Les données montrent que sur les courses de 50 kilomètres, les hommes sont en moyenne 10 à 15 % plus rapides que les femmes. Sur les 100 kilomètres, cet écart tombe à 5 à 10 %. Au-delà de 300 kilomètres, l'écart n'est plus que de 1 à 2 %, et il disparaît complètement sur les distances extrêmes.

Des implications pour l'entraînement et la compétition

Ces résultats pourraient avoir des implications importantes pour l'entraînement des athlètes et pour l'organisation des compétitions. Les entraîneurs pourraient adapter les programmes d'entraînement en tenant compte de ces différences physiologiques, et les organisateurs de courses pourraient envisager des catégories mixtes ou des podiums communs sur les ultra-distances.

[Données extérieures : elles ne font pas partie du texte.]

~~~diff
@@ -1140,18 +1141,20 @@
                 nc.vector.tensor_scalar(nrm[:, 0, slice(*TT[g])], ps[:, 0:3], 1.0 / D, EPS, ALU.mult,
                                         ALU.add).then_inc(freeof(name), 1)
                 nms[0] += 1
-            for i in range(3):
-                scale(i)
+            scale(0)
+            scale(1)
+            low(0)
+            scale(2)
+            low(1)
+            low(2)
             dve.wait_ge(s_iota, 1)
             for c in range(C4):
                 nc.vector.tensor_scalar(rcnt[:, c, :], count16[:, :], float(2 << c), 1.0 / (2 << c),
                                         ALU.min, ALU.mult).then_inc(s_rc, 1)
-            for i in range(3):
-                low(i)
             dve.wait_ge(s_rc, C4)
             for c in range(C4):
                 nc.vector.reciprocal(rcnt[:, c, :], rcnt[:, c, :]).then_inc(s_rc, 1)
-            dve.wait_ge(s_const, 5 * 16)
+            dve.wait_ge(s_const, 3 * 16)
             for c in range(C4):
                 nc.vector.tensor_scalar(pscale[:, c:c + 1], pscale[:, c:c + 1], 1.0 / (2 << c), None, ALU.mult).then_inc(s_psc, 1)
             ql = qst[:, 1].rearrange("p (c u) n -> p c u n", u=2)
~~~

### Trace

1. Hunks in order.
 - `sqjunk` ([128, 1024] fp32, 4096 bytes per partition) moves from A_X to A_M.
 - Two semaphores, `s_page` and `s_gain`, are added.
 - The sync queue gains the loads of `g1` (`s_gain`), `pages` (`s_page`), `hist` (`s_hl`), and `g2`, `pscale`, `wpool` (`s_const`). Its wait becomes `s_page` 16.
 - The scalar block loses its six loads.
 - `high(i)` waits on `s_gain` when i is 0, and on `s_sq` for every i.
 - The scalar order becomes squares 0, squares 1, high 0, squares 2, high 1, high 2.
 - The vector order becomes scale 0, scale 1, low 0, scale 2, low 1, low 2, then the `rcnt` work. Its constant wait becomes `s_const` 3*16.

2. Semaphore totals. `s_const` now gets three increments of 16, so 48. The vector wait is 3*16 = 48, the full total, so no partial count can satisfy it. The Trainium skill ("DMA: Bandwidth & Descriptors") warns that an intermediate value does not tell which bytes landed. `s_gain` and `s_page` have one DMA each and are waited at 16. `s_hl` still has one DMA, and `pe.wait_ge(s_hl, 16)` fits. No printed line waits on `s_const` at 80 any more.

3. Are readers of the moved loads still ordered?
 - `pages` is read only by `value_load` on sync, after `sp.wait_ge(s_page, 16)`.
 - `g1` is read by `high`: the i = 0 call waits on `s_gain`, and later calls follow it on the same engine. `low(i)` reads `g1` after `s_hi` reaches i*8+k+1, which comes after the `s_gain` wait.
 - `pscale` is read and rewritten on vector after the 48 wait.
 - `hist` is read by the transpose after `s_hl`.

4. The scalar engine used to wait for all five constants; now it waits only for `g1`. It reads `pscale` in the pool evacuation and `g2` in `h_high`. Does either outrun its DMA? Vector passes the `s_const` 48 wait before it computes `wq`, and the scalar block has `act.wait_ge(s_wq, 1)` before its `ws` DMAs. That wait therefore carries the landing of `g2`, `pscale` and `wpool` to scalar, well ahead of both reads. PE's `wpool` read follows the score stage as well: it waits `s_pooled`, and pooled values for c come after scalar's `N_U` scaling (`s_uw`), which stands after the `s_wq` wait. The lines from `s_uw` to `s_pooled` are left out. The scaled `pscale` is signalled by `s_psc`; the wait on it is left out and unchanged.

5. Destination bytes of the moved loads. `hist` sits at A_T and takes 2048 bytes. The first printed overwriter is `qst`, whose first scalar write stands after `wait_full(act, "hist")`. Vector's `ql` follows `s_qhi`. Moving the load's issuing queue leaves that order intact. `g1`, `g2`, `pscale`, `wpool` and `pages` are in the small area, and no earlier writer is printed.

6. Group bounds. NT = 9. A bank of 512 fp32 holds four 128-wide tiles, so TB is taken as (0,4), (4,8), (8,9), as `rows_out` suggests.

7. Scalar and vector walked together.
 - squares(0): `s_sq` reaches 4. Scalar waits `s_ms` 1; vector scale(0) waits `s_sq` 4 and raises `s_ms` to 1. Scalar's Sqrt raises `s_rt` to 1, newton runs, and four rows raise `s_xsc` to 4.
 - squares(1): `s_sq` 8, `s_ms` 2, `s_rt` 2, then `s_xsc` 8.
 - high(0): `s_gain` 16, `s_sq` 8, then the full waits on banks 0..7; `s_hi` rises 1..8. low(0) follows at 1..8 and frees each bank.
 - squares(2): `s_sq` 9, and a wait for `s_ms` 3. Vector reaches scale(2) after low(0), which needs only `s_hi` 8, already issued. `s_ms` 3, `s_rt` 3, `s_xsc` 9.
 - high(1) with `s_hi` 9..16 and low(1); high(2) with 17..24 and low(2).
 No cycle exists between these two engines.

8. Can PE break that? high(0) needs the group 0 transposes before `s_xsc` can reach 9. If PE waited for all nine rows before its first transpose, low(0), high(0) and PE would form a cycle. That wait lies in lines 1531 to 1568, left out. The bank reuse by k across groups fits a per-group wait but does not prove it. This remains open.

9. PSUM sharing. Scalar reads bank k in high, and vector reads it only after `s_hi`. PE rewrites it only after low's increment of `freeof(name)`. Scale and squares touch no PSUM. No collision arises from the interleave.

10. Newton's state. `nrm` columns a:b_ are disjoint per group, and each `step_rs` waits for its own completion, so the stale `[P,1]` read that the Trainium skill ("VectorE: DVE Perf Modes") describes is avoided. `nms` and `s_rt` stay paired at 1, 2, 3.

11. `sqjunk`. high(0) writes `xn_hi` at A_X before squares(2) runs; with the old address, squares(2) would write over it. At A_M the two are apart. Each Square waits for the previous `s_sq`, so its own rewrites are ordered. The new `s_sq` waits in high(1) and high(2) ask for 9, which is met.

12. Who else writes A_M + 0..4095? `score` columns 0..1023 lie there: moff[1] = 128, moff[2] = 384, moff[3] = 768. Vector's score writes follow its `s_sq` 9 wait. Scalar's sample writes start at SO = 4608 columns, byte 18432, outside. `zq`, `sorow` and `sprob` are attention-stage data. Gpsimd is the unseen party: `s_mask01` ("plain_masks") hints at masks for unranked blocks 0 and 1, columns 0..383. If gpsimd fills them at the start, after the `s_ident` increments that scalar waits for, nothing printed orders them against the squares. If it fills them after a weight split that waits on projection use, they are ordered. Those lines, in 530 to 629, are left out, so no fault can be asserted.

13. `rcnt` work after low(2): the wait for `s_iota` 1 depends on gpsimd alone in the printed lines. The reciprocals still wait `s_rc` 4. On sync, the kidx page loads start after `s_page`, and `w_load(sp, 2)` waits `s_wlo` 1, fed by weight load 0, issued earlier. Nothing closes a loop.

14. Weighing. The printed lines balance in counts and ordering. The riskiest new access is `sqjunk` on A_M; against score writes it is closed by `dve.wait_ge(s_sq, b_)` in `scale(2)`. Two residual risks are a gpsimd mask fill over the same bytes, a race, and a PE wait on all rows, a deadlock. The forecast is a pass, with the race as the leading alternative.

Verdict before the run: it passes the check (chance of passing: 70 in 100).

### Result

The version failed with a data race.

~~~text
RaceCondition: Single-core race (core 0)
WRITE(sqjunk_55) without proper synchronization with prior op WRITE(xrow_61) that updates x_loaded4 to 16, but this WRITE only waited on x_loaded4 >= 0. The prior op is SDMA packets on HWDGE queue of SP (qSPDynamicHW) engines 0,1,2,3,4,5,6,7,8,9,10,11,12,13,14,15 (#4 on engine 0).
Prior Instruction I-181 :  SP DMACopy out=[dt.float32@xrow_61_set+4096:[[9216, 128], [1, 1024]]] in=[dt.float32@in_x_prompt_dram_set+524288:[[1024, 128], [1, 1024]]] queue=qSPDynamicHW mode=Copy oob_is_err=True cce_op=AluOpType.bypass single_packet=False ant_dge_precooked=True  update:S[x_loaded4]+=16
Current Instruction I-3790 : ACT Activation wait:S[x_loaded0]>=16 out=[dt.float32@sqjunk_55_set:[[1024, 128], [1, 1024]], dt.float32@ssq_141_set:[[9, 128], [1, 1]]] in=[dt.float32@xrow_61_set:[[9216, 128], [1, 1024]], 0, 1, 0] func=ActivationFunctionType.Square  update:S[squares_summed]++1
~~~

« Les femmes ont longtemps été sous-représentées dans les courses d'ultra-endurance, mais leur nombre augmente rapidement », note le Dr. Millet. « Cette étude montre qu'elles ont non seulement leur place dans ces épreuves, mais qu'elles peuvent aussi y exceller. »

Les chercheurs espèrent que ces découvertes encourageront davantage de femmes à se lancer dans l'ultra-endurance et contribueront à briser les barrières de genre dans le sport de haut niveau.